Die Gemeinde erreichen weiterhin Todesmeldungen von den Fronten. Am Totensonntag, 24. November, findet der letzte Trauergottesdienst für die im Oktober und November gefallenen oder an der Grippe verstorbenen Soldaten statt. Es sind dies: Karl Lamparter, Johannes Maier, Andreas Mangold, Johann Georg Müller, Hans Salzmann und Christian Schwenk. Einen indessen hat Pfarrer Sauter „übersehen“: Im Lazarett Schwäbisch Gmünd ist am 13. November 1918 Johannes Schwenk seinen Kriegsverletzungen erlegen, und damit ist er der letzte Laichinger Gefallene des Ersten Weltkriegs. Er wird in heimatlicher Erde bestattet. 20 Soldaten gelten noch als vermisst, 31 befinden sich in amerikanischer, englischer oder französischer Gefangenschaft. Einige von ihnen werden erst im Frühjahr 1920 entlassen.

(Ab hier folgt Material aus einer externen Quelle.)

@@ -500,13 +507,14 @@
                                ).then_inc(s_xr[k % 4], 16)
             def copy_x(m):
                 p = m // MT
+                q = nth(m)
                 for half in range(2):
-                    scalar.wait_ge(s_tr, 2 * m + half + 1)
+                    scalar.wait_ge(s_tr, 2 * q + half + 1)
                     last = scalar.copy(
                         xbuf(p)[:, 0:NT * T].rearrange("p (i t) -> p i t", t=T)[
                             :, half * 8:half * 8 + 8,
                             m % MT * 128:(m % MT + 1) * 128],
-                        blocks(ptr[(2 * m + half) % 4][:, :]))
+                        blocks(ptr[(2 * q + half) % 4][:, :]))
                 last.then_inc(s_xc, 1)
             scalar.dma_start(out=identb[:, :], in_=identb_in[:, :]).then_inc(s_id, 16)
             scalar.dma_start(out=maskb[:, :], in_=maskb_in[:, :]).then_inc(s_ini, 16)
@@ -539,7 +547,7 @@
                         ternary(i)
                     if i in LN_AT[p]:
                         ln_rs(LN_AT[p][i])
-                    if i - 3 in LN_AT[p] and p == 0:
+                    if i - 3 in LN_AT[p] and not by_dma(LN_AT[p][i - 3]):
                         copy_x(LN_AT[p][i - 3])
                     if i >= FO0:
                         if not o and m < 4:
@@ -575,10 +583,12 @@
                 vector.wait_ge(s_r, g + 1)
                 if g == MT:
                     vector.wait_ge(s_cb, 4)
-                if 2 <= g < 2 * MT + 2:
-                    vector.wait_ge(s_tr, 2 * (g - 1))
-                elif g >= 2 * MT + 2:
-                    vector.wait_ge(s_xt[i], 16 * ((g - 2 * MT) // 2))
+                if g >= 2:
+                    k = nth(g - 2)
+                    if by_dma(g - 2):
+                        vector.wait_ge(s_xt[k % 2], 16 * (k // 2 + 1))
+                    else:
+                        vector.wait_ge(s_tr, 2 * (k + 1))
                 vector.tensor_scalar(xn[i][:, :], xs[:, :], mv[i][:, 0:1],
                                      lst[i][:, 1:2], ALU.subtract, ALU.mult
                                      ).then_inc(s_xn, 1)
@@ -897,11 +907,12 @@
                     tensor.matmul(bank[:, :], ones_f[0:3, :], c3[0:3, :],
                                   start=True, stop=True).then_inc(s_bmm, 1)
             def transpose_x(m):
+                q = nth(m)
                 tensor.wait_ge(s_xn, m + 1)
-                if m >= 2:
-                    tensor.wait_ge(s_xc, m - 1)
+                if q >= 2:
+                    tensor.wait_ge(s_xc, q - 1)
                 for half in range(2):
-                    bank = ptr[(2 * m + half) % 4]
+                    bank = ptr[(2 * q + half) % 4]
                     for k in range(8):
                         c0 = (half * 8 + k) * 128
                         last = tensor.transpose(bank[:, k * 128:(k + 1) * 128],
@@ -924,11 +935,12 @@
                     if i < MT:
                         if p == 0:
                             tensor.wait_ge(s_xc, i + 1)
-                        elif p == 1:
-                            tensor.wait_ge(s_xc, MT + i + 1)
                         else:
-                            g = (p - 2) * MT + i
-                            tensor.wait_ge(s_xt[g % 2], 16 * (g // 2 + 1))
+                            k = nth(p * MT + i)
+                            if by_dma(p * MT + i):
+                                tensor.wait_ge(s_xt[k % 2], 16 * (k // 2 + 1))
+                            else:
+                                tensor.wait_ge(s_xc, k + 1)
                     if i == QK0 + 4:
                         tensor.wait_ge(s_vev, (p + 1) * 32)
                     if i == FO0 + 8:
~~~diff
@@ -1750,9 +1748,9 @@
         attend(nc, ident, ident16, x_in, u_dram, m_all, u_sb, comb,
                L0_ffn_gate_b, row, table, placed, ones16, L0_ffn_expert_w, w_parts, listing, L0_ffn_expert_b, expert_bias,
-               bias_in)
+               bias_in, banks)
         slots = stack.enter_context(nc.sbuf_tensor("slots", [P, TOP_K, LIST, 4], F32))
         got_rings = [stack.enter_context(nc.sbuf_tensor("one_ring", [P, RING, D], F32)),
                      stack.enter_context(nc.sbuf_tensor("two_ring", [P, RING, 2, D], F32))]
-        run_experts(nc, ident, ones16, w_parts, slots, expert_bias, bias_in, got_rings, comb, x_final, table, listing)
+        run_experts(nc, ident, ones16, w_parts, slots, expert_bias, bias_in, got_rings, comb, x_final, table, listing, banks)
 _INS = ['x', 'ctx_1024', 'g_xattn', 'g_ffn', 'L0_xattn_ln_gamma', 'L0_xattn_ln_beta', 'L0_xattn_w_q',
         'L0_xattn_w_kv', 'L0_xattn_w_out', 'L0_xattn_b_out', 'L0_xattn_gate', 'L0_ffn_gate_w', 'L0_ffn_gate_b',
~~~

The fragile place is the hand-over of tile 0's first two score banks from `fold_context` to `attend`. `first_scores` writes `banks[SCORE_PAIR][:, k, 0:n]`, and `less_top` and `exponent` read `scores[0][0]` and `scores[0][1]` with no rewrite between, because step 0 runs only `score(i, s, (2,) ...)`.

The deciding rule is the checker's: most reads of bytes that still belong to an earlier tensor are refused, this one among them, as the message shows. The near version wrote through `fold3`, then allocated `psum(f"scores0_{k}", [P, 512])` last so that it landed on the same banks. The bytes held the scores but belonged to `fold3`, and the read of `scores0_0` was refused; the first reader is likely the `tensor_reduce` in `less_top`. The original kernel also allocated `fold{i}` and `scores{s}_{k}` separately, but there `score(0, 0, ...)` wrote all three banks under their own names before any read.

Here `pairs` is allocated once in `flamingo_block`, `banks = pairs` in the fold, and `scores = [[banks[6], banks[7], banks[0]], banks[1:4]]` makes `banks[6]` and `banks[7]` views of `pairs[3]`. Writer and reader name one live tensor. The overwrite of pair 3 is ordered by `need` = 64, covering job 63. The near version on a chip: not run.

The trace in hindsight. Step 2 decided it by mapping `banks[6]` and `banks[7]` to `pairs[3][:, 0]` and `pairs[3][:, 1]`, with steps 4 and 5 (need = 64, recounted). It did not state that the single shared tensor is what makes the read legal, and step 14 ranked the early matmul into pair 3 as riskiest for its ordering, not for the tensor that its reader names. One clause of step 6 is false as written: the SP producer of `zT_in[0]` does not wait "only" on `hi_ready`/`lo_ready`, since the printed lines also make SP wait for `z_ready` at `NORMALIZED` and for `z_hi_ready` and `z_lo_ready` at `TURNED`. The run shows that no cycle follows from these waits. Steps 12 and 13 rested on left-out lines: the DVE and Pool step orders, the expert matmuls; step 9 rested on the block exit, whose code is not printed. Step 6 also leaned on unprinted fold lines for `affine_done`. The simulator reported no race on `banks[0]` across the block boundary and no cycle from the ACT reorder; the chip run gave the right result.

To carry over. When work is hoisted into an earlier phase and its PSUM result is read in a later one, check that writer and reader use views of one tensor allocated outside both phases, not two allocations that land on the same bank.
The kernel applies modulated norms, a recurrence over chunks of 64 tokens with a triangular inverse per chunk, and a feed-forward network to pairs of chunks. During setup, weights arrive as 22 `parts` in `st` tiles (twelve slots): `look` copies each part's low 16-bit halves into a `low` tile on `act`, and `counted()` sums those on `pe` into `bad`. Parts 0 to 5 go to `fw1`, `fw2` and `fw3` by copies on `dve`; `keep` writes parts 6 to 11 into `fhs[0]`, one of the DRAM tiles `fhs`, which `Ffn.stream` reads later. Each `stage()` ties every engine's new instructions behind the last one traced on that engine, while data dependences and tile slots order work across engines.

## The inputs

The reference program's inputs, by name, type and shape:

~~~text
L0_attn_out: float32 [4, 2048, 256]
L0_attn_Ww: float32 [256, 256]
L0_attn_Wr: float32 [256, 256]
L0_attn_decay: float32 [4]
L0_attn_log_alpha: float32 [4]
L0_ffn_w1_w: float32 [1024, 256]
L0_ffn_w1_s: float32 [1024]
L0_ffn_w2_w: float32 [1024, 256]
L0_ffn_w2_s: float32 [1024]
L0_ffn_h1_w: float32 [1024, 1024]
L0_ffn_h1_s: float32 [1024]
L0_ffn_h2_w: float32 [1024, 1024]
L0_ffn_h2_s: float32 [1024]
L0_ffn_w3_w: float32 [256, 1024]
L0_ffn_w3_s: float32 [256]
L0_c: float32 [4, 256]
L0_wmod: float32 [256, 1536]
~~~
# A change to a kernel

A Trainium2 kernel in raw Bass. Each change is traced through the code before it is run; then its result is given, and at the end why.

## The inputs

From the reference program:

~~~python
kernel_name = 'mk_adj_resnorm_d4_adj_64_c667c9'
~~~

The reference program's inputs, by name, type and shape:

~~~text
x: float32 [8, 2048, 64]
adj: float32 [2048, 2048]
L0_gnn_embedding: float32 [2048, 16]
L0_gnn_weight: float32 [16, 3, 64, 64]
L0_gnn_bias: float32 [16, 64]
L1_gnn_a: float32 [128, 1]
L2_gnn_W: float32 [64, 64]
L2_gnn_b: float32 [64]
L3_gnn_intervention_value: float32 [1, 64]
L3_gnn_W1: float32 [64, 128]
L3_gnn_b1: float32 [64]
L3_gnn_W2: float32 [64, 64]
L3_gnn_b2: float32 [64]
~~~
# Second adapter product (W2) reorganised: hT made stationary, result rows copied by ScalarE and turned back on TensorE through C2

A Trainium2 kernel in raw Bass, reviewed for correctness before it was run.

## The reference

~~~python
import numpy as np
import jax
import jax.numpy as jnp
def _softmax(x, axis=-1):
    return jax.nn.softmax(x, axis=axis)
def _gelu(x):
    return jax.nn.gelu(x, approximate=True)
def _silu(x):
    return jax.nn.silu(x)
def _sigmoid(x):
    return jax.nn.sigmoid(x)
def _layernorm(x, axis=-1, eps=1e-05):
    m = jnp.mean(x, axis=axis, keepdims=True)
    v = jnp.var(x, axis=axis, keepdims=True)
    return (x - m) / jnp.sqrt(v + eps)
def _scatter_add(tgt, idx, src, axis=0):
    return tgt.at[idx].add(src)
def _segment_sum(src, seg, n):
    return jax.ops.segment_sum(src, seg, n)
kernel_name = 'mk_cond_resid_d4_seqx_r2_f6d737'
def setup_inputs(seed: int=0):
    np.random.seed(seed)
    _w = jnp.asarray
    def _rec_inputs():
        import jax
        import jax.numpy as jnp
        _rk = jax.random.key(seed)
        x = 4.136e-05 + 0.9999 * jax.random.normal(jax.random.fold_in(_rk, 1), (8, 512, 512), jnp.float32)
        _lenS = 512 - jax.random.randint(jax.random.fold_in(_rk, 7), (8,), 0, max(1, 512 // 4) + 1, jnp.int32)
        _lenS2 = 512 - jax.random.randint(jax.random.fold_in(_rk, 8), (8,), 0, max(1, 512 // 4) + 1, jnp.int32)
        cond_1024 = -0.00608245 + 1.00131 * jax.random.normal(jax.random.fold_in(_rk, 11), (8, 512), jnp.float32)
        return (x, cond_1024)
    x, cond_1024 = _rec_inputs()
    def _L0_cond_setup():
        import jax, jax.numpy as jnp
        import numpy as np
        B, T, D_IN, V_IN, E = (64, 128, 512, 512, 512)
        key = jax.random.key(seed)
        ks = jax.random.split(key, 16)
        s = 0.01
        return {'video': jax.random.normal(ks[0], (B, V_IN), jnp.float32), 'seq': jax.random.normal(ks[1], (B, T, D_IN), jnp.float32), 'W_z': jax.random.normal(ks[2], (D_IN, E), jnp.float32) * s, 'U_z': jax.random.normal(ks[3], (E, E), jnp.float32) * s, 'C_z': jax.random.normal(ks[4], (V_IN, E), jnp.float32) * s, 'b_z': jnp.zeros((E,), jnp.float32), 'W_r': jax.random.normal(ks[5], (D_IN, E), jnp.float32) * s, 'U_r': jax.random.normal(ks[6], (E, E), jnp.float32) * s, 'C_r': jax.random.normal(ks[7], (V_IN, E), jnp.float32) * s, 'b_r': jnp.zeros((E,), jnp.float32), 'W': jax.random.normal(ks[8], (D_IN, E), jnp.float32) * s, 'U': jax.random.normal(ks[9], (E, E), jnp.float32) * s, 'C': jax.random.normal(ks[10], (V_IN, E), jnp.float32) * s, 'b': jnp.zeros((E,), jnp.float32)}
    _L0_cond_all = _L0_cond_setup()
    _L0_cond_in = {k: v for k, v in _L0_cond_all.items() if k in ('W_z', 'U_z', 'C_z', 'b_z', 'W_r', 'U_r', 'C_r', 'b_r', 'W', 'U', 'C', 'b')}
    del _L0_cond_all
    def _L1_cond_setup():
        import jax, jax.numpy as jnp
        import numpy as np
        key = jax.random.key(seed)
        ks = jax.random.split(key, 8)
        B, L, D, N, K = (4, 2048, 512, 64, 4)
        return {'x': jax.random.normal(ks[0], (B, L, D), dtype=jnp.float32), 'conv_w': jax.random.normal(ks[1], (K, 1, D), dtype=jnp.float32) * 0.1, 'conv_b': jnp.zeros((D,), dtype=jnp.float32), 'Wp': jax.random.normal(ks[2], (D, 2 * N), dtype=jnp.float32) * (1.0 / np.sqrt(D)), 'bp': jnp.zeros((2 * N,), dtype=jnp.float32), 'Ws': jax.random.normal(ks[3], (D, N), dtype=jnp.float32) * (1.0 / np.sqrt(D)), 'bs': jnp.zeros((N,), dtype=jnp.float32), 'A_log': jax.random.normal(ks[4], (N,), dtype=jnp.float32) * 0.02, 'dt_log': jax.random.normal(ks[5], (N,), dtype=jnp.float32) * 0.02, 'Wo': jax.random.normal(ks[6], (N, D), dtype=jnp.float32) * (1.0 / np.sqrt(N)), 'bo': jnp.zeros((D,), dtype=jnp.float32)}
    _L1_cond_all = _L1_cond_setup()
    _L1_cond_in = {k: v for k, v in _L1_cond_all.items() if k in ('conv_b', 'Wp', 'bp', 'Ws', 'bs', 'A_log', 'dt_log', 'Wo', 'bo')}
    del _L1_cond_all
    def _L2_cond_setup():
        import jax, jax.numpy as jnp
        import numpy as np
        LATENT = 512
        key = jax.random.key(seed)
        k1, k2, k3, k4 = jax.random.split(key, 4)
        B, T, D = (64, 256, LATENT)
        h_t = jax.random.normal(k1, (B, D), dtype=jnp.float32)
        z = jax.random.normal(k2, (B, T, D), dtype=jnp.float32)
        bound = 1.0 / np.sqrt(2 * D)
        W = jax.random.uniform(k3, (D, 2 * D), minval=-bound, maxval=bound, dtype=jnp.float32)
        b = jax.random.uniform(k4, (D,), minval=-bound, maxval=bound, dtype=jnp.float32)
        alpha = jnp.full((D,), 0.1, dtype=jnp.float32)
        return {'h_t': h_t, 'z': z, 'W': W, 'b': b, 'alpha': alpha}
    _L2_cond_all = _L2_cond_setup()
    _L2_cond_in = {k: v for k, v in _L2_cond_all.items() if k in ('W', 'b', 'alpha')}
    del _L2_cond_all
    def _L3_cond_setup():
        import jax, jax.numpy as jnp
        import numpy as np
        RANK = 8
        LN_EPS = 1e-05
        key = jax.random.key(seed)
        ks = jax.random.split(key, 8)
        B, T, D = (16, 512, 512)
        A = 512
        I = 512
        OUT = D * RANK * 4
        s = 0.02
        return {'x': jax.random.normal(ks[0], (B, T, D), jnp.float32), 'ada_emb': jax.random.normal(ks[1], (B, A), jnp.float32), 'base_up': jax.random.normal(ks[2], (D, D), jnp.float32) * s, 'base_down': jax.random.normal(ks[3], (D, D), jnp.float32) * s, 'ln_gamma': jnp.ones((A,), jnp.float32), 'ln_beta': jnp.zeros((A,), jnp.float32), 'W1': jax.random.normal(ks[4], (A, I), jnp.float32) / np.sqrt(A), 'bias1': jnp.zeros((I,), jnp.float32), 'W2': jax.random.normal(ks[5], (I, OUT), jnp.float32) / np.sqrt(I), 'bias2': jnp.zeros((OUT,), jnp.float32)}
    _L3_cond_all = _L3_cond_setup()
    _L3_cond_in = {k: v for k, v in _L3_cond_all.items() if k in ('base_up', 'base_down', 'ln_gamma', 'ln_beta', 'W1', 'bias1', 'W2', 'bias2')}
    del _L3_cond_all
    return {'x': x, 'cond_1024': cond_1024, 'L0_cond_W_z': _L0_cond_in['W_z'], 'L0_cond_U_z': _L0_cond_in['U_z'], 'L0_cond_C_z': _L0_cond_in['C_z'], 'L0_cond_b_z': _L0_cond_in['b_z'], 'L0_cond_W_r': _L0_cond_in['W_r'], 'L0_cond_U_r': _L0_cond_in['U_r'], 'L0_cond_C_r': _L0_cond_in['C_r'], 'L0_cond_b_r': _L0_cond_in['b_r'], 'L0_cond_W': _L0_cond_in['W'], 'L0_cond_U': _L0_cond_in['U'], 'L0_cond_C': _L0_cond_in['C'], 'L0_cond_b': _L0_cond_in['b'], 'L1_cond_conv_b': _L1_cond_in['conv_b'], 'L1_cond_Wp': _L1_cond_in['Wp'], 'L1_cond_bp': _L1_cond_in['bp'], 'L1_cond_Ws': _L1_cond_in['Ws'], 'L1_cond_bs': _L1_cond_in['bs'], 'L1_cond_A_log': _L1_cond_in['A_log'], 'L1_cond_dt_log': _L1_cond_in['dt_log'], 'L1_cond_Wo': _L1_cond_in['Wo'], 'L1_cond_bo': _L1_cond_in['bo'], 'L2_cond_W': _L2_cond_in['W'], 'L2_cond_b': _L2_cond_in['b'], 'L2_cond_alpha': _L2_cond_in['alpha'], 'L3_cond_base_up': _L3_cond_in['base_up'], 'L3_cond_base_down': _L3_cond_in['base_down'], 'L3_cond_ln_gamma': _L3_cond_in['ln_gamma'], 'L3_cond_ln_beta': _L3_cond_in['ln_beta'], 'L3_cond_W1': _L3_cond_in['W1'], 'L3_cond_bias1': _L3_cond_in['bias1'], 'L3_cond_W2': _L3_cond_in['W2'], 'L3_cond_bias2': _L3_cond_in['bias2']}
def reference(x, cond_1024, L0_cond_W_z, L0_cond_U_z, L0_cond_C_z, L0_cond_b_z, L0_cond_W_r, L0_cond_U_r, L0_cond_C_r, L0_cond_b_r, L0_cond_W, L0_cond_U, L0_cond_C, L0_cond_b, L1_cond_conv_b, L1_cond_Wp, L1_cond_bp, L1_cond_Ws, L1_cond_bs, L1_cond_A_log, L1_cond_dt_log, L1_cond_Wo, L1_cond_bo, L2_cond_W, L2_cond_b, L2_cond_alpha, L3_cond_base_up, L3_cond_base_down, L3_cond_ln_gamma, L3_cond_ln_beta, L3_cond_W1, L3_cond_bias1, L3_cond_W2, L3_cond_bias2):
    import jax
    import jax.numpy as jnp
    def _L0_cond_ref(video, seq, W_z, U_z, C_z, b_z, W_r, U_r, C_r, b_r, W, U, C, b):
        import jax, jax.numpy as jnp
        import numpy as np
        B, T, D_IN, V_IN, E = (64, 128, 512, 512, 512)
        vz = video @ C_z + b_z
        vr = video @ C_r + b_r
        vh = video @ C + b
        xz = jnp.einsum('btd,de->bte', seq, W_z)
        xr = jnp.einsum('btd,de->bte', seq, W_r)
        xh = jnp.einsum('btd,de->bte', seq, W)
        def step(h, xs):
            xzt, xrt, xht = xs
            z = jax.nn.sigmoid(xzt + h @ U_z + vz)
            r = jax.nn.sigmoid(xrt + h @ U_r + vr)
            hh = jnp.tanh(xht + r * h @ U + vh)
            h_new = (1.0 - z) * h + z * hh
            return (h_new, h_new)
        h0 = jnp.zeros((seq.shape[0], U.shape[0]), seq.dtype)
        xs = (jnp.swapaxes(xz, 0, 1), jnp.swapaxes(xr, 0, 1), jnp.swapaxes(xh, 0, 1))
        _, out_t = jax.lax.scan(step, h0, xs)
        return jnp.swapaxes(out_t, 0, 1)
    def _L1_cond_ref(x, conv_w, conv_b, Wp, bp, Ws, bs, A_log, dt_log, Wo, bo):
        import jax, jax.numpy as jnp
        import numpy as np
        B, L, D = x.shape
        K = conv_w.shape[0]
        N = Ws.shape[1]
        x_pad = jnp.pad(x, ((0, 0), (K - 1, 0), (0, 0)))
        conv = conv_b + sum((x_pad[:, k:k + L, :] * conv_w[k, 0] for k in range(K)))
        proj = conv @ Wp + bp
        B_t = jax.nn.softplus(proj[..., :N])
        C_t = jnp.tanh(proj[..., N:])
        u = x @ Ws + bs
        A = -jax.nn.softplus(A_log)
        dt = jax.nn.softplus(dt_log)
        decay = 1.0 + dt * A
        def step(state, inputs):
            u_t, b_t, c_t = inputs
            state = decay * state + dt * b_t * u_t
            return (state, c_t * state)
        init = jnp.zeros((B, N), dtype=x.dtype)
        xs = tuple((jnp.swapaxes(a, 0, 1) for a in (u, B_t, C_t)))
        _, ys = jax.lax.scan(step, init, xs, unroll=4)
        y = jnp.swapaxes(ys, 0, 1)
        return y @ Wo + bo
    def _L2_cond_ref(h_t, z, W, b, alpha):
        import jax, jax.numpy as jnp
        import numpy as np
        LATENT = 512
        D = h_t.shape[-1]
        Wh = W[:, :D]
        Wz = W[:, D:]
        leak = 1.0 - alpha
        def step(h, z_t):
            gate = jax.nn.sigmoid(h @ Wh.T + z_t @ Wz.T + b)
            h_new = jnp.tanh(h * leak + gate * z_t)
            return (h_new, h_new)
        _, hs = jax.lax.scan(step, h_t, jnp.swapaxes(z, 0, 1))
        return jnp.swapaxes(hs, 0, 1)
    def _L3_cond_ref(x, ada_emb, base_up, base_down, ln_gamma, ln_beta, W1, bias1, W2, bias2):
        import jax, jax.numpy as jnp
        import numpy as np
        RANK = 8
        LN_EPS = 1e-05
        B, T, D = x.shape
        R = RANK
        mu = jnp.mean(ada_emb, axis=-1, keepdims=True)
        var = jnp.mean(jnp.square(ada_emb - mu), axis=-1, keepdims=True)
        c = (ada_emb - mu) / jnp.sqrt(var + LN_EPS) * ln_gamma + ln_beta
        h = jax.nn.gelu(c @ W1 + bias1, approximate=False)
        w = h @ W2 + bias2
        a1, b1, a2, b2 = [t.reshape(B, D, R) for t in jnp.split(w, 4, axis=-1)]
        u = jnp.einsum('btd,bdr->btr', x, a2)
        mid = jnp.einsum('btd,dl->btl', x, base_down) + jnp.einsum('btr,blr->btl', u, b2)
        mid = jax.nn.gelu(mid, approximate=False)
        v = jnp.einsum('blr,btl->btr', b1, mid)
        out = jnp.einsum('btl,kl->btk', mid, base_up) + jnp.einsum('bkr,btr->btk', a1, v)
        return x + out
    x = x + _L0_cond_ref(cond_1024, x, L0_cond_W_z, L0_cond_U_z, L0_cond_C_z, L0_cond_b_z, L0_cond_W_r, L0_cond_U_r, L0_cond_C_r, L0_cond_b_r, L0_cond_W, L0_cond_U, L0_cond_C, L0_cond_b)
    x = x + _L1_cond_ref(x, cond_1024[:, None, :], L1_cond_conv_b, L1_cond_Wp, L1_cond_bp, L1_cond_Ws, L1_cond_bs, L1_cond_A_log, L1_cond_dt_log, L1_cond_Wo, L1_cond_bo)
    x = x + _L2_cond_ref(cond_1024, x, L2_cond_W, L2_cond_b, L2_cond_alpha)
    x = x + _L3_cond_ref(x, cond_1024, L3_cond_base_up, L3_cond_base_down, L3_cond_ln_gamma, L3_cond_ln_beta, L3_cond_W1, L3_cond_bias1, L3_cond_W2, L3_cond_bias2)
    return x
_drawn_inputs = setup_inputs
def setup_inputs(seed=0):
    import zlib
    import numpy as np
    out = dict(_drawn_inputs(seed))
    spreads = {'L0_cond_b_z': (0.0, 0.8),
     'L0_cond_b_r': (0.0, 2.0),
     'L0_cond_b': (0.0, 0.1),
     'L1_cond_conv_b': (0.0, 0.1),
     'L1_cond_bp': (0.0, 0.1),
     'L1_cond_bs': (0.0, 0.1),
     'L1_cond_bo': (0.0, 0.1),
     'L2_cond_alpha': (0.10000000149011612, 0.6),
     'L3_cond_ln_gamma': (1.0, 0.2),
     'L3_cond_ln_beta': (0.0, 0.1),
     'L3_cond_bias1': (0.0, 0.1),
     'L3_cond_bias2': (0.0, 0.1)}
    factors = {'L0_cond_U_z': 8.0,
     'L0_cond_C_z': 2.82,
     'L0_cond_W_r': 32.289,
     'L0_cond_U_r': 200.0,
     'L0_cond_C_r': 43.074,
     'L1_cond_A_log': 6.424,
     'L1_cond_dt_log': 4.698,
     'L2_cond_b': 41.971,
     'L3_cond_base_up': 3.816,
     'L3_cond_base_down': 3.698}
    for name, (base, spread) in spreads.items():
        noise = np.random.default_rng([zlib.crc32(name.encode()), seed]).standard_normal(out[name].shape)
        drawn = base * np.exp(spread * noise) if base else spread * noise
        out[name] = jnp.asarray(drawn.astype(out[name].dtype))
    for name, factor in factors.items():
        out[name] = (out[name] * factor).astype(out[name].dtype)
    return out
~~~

„Waren die einzigen von der Alb“

Über den „Heldentod“ des Laichinger Leinwandhändlers Johann Georg Müller berichtet sein Kriegskamerad, der jüdische Pferdehändler Moritz Levi aus Buttenhausen. In einem Brief an die junge Witwe, Christine Müller, geb. Gerstenmaier, mit ihren zwei Kindern schreibt er: „Ihr geliebter Mann ist gestern früh zwischen drei und vier Uhr, nachdem er eine Stunde vorher mit seinem Gespanne und einem Begleitsmanne unseren Biwakplatz verließ, um Munition in Stellung zu fahren, mit seinem Begleitsmann von einer feindlichen Granate getroffen und getötet worden, d.h. er starb, wie ich mir von den Kameraden erzählen ließ, nach zehn Minuten, ohne nochmals zum Bewußtsein gekommen zu sein. Meine Beziehungen zu Ihrem seligen Manne waren stets freundschaftliche; wir waren die einzigen von der Alb und hielten schon aus diesem Grunde freundschaftlich zueinander. Er erzählte mir von den vielen Todesfällen in Laichingen und klagte auch über Bauchschmerzen. Ich wollte ihn veranlassen, sich krank zu melden. Zu dem hatte er aber gar keine Lust, denn er hoffte immer, der Krieg gehe bald zu Ende und dann komme er ja nach Hause. Leider war es ihm nicht vergönnt und so musste er hier heraußen sein Leben lassen.“

Zu den heimkehrenden Soldaten gehören auch die Ärzte Dr. Glass und Dr. Mächtle. Sie finden sofort wieder Arbeit. Für die anderen muss die Gemeinde eine geeignete Beschäftigung finden, und so beschließen die bürgerlichen Kollegien, Gemeinderat und Bürgerausschuss, unter der Leitung von Gemeinderat Johannes Mangold Notstandsarbeiten für die Heimkehrer: Sie sollen im Gemeindewald 1600 Festmeter Holz schlagen, im Steinbruch arbeiten, Straßen ausbessern und dergleichen mehr tun.